With statewide data warehousing, it is possible for teachers to review student performance data in ELA and math going back for several years and pinpoint within a specific classroom, down to the student and standard levels, exactly where students have excelled and where they have struggled.
The Student Longitudinal Data System here in Georgia provides a similar level of detailed analysis over time. The key is ensuring that teachers have access to the SLDS and are trained to use it. Although GA teachers are not given access to released testing items in sufficient time to use them for purposes of instructional adjustment, the way that Massachusetts teachers always have been, they do have the Online Assessment System item bank to be able to generate their own diagnostic assessments using items developed in Georgia by fellow teachers and the State.
@ the other poster
Thank you for this current information regarding teacher use of testing items on computers. I can envision personnel hired within a school to generate such updated testing instructional items on computers for teachers, so that the teachers themselves do not have to spend hours of their own time plugging this info into the computers. After the computer resource person for the school updates the instructional testing data for each student, teachers would be able to pull this diagnostic information up for a whole class in a matter of seconds. Likewise, if teachers were allowed to plan together in a team approach for a group of 150 students in several teachers classes (while the students are outside in P. E. activities), the developed computer program would allow the teachers to team- generate instructional groupings that are homogeneous in instructional need, across several classes and even across several grades. As the teachers move students in their section of the building to other teachers’ classes for instructional pinpointed groupings, teachers overall would have much less differentiation to cover within their individual classes. (Five heads are better than one.) Teachers need the administrative flexibility to be able to structure this grouping design within the school, using the computer data as the intial genesis of the groupings with verbal input added. One last point: Confidential I Q scores should also be a part of this mix of data on the computer programs because students with lower IQs will, in general, not be able to move through concepts to mastery level as quickly as those students whose IQs are much higher. Because IQ can vary from year to year to some extent, these scores likewise should be confidentially updated.

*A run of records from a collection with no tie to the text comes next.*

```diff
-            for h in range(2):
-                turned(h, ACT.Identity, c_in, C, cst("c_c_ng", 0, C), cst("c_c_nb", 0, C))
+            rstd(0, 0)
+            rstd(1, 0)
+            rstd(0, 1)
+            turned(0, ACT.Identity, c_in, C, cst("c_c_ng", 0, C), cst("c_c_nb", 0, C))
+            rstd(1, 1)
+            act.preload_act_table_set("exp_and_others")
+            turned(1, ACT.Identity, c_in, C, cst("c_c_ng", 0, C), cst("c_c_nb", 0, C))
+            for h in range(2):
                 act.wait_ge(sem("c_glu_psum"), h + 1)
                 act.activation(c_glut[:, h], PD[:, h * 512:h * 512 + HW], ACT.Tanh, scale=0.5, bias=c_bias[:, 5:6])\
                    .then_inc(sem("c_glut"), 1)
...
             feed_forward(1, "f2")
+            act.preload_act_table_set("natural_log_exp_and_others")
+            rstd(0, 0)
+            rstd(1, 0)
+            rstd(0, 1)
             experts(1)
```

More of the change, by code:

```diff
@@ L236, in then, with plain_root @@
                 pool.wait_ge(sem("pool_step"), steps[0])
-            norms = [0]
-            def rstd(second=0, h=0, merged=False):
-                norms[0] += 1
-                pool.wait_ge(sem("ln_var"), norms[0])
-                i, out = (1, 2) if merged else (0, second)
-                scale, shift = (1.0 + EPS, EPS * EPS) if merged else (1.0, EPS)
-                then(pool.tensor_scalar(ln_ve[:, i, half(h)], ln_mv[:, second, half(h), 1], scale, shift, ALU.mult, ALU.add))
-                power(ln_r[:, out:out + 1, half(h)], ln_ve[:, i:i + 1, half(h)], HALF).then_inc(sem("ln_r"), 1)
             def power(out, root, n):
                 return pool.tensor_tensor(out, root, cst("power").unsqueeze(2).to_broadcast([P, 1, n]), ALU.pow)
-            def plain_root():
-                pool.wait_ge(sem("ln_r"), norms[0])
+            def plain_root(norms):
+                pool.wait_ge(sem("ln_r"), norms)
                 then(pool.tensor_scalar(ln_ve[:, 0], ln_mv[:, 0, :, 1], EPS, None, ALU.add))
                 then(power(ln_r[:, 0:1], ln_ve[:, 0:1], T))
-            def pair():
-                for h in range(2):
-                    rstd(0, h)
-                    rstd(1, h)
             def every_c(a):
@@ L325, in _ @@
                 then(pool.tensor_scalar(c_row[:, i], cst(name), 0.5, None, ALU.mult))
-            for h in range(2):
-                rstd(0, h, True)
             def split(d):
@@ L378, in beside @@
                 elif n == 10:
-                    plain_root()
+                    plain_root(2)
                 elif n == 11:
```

I hired a Director of Data Operations to oversee these processes and free teachers up to use the information to refine their teaching. Our student information systems vendor has been engaged to do the data entry legwork so teachers don’t have to. The Director will train instructional staff on how to generate the types of reports teachers need to be able to identify specific students in need of specific remediation so that teachers are able to group students accordingly. The Director also will produce reports so that instructional leadership administrators are able to analyze data and see trends to share with the teaching staff.